What is being asked »
From the entries below, retype only the lines from the one with "411 lines of" through the one with "- Two equal", exactly as written.

The data »
=== Section Start ===
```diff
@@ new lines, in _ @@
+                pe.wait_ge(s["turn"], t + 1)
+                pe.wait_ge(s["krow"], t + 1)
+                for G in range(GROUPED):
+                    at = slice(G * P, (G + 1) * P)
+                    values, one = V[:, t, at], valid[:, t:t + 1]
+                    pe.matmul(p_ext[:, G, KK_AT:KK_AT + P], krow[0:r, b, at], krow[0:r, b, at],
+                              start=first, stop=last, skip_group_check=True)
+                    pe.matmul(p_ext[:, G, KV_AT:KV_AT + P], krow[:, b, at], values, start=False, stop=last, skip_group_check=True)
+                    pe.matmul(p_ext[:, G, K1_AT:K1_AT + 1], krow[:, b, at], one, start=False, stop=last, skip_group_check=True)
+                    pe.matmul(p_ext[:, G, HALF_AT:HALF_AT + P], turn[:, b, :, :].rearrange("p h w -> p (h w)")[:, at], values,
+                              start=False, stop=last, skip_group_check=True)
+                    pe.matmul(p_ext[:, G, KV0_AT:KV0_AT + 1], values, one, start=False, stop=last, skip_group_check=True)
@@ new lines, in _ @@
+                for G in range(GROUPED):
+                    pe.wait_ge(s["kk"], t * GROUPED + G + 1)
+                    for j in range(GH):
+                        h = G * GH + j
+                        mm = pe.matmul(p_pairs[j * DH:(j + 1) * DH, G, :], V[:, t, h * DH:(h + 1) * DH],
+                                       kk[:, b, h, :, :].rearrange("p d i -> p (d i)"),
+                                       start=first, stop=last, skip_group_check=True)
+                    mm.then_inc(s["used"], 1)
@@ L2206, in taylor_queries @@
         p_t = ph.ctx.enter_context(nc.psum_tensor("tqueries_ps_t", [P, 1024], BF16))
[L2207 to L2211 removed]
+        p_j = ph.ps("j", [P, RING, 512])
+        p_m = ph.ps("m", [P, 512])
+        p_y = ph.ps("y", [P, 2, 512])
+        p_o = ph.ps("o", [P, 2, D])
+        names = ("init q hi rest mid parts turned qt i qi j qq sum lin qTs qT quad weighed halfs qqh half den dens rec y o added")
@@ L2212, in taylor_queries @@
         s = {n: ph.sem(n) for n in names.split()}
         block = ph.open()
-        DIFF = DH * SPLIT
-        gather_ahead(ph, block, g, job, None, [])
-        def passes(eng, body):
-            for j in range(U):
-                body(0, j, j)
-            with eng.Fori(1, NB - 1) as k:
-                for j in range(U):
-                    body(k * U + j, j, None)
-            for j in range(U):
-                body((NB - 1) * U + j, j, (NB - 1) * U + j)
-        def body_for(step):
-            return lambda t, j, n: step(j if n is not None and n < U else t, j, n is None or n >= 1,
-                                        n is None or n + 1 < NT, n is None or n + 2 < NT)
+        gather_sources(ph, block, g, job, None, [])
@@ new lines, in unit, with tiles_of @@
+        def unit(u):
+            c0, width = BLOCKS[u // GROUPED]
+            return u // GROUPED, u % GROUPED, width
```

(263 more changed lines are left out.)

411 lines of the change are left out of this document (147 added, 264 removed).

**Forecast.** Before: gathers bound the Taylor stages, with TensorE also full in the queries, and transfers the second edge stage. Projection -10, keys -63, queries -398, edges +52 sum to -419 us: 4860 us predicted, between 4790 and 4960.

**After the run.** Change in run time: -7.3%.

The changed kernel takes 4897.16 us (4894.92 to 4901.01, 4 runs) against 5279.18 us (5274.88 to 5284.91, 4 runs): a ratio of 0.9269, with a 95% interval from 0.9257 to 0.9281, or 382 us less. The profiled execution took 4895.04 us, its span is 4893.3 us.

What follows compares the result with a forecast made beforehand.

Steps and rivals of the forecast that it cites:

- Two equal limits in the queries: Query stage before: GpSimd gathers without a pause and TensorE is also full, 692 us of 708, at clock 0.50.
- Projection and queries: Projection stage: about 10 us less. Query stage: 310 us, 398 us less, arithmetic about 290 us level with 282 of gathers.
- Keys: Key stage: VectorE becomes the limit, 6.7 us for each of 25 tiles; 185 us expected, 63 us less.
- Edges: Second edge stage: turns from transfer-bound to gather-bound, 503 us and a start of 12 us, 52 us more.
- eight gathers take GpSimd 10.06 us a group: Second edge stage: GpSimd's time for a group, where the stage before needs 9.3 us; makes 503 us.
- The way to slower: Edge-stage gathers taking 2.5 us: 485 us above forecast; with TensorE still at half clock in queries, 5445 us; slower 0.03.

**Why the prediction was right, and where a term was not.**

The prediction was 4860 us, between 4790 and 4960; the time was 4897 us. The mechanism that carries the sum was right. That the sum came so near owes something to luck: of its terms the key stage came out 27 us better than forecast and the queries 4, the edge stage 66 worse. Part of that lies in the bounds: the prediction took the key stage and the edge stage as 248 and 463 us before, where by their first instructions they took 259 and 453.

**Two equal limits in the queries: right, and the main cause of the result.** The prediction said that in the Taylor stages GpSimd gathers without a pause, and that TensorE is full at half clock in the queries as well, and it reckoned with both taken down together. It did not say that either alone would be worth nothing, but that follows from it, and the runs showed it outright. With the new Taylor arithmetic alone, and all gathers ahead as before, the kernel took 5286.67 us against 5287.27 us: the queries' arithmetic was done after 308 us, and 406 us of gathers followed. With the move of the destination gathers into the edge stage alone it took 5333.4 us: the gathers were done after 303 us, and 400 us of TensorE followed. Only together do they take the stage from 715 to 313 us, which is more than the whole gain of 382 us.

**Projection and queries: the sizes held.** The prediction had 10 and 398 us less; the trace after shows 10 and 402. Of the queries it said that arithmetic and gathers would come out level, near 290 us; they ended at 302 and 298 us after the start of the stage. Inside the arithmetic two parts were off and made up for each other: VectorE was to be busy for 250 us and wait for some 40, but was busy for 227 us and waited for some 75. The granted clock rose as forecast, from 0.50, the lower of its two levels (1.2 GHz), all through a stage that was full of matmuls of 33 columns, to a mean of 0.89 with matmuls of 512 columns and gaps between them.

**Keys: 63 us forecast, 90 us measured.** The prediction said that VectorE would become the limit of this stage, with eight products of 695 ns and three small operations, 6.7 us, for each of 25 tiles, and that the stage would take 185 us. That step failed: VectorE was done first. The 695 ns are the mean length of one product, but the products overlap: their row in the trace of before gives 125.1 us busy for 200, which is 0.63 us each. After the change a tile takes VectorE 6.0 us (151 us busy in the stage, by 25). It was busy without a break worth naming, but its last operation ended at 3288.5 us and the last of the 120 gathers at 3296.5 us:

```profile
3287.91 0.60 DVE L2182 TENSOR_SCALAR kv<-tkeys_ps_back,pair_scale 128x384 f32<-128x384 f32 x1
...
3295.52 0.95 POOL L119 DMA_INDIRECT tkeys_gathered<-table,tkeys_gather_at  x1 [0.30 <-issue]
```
=== Section End ===
=== Section Start ===
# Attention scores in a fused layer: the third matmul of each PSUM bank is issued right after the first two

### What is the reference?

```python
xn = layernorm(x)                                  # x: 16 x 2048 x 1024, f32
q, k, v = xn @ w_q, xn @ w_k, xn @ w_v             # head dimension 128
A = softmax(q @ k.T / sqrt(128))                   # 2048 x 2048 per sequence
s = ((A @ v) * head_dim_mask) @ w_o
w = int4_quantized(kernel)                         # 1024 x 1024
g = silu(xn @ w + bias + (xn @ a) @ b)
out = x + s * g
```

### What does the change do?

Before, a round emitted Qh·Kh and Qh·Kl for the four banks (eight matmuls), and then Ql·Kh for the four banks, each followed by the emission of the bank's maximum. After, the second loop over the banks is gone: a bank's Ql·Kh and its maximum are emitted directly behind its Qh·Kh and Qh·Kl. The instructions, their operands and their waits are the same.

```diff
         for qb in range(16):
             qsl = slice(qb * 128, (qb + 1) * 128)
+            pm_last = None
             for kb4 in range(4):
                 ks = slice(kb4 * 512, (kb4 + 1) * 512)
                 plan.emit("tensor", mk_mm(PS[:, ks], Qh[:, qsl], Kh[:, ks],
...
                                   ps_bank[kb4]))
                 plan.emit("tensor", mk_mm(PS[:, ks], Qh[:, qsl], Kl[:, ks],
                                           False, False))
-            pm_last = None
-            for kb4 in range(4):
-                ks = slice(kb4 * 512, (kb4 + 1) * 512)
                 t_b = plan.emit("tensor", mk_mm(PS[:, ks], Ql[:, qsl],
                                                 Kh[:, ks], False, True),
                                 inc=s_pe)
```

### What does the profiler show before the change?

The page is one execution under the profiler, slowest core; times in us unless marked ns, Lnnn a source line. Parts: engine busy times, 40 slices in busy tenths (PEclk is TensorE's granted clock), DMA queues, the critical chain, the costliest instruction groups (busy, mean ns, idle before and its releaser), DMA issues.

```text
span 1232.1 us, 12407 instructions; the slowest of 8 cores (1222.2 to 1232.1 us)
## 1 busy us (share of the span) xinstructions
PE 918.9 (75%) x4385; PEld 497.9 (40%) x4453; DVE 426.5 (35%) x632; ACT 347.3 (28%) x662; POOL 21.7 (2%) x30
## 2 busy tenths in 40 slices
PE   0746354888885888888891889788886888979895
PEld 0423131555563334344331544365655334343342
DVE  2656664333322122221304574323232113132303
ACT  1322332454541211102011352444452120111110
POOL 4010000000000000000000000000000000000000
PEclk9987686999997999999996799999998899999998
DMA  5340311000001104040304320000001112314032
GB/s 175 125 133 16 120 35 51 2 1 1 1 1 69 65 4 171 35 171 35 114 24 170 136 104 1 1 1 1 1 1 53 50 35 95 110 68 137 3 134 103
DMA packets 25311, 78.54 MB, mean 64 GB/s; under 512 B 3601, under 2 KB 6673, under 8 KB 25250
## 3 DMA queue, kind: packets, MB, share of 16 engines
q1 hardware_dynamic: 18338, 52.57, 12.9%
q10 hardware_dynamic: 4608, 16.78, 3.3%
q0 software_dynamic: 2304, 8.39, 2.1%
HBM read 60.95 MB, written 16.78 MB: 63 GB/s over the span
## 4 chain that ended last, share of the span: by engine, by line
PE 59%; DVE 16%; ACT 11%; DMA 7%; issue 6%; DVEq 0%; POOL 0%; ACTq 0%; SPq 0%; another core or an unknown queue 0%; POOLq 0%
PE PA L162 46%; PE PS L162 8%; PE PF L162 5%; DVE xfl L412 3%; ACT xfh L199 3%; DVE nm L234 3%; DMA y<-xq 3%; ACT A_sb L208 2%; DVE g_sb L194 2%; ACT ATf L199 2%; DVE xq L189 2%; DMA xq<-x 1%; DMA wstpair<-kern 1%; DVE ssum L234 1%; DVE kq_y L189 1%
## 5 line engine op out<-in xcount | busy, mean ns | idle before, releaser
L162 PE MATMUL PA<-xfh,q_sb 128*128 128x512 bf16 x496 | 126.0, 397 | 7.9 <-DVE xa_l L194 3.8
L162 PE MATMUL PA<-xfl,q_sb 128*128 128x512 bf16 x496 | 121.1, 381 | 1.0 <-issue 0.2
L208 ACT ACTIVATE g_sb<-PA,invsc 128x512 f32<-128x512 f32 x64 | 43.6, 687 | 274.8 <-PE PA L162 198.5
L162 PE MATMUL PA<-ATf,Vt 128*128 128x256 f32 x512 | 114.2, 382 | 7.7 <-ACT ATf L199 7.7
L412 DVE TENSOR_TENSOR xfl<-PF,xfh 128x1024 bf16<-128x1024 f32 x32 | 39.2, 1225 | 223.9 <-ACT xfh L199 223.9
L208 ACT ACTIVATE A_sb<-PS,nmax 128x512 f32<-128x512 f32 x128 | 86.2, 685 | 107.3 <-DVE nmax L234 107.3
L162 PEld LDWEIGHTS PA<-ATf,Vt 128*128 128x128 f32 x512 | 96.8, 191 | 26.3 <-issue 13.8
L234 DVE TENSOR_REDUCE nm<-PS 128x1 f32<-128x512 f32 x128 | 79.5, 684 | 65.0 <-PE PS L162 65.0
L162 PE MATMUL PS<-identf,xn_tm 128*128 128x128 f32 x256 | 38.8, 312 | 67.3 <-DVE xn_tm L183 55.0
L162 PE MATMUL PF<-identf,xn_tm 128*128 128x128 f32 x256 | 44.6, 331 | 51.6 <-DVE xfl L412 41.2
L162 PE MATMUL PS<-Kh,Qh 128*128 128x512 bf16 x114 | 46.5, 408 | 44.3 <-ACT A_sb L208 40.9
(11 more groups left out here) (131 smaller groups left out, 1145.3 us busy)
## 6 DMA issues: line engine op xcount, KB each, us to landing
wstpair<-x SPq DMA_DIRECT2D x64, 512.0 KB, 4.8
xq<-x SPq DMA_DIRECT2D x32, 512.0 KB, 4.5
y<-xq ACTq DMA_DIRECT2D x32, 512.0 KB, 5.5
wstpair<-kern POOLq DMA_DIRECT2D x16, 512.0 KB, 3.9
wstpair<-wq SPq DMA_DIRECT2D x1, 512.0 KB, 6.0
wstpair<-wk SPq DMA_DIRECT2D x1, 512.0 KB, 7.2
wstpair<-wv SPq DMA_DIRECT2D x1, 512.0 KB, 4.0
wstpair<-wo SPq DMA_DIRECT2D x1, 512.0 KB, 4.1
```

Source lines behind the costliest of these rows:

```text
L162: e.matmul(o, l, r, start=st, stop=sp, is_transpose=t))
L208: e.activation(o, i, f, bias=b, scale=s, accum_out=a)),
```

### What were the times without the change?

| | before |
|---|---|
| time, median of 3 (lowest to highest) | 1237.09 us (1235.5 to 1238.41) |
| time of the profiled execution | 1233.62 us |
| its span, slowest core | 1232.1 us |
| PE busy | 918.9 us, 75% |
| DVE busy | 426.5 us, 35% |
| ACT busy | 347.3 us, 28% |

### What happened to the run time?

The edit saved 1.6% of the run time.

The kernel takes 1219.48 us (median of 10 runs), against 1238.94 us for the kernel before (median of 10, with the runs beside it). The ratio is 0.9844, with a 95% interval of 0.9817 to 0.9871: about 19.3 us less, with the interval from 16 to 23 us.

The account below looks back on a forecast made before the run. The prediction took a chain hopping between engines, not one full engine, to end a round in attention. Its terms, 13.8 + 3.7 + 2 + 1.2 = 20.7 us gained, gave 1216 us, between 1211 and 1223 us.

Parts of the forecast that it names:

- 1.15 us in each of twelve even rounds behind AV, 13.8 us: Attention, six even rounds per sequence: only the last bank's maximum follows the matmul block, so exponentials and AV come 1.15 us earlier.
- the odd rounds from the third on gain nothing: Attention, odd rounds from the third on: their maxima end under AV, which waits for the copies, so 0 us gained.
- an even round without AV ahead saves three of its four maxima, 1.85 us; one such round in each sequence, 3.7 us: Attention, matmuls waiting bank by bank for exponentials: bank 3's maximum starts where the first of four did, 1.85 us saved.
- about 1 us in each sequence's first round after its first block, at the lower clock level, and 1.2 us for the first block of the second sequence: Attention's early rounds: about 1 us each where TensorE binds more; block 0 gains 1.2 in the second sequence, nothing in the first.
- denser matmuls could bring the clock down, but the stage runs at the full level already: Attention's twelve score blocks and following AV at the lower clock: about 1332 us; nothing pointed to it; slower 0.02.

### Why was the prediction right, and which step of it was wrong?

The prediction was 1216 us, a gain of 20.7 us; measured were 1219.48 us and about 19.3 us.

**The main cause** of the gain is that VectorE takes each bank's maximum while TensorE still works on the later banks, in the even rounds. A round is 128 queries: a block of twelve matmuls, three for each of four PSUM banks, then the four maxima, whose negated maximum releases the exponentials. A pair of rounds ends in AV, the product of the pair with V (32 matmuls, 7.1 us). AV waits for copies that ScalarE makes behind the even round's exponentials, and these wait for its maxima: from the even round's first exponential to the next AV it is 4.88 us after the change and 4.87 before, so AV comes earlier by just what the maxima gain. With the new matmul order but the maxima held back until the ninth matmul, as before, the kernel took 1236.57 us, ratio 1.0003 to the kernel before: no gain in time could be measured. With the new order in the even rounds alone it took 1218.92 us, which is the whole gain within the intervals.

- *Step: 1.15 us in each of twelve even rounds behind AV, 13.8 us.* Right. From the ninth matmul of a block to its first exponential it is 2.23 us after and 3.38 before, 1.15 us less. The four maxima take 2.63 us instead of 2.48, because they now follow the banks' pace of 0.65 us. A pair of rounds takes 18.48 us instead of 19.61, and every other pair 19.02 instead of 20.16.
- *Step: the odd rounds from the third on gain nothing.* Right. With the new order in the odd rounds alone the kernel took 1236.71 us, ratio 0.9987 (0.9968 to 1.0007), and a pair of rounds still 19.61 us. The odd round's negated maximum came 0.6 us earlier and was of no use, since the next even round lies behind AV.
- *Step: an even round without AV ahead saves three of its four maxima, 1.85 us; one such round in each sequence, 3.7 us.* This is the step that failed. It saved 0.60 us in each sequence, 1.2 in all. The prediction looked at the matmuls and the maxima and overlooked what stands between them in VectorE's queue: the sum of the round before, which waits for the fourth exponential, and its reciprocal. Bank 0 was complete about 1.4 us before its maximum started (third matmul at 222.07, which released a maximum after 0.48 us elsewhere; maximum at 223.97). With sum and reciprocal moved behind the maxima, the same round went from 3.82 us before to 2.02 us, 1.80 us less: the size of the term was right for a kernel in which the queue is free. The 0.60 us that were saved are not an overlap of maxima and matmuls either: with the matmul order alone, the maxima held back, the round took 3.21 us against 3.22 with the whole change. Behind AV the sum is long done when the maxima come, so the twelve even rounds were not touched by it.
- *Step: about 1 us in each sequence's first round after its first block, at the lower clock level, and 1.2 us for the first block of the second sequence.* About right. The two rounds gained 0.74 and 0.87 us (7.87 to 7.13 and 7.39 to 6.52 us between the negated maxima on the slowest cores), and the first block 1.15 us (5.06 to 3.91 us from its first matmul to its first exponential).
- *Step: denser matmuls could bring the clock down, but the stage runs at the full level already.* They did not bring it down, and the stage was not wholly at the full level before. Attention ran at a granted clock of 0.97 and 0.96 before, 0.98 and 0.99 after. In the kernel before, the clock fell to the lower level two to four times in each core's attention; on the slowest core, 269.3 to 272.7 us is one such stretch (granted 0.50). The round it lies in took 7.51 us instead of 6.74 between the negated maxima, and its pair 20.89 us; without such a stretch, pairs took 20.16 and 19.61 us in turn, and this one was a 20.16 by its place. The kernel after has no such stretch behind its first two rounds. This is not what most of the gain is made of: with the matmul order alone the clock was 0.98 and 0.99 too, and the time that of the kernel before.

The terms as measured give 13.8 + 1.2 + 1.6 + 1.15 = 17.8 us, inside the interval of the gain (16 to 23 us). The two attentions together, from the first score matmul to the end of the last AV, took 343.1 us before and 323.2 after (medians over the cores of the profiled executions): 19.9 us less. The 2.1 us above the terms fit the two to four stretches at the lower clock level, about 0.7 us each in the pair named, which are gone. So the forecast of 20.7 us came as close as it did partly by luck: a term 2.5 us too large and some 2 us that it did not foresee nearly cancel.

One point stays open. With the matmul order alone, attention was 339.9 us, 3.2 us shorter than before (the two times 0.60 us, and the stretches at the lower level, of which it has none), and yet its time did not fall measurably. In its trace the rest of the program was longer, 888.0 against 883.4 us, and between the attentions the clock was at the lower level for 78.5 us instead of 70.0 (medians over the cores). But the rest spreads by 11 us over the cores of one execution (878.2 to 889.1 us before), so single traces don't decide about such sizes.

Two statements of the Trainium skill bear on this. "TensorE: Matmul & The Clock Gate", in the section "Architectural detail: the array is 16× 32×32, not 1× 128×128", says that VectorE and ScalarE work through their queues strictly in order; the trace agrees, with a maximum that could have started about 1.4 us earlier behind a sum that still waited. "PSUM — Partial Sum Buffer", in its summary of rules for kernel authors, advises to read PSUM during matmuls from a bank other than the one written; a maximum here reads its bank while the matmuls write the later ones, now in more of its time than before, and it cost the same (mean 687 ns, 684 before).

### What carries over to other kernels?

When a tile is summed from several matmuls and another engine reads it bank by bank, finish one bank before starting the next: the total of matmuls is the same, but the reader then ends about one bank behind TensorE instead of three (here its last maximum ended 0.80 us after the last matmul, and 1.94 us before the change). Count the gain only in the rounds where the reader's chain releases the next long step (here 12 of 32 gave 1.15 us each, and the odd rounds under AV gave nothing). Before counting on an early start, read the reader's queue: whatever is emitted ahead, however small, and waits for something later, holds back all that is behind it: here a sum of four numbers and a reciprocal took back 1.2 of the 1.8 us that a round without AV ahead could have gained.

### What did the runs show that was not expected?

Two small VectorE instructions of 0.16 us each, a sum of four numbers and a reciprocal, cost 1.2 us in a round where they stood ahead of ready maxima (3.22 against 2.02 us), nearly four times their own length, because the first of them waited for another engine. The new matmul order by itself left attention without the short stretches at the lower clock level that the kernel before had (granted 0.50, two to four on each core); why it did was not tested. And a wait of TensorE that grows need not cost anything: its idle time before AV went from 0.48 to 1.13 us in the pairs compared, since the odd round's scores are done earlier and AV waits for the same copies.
=== Section End ===
Response to this exercise »
411 lines of the change are left out of this document (147 added, 264 removed).

**Forecast.** Before: gathers bound the Taylor stages, with TensorE also full in the queries, and transfers the second edge stage. Projection -10, keys -63, queries -398, edges +52 sum to -419 us: 4860 us predicted, between 4790 and 4960.

**After the run.** Change in run time: -7.3%.

The changed kernel takes 4897.16 us (4894.92 to 4901.01, 4 runs) against 5279.18 us (5274.88 to 5284.91, 4 runs): a ratio of 0.9269, with a 95% interval from 0.9257 to 0.9281, or 382 us less. The profiled execution took 4895.04 us, its span is 4893.3 us.

What follows compares the result with a forecast made beforehand.

Steps and rivals of the forecast that it cites:

- Two equal limits in the queries: Query stage before: GpSimd gathers without a pause and TensorE is also full, 692 us of 708, at clock 0.50.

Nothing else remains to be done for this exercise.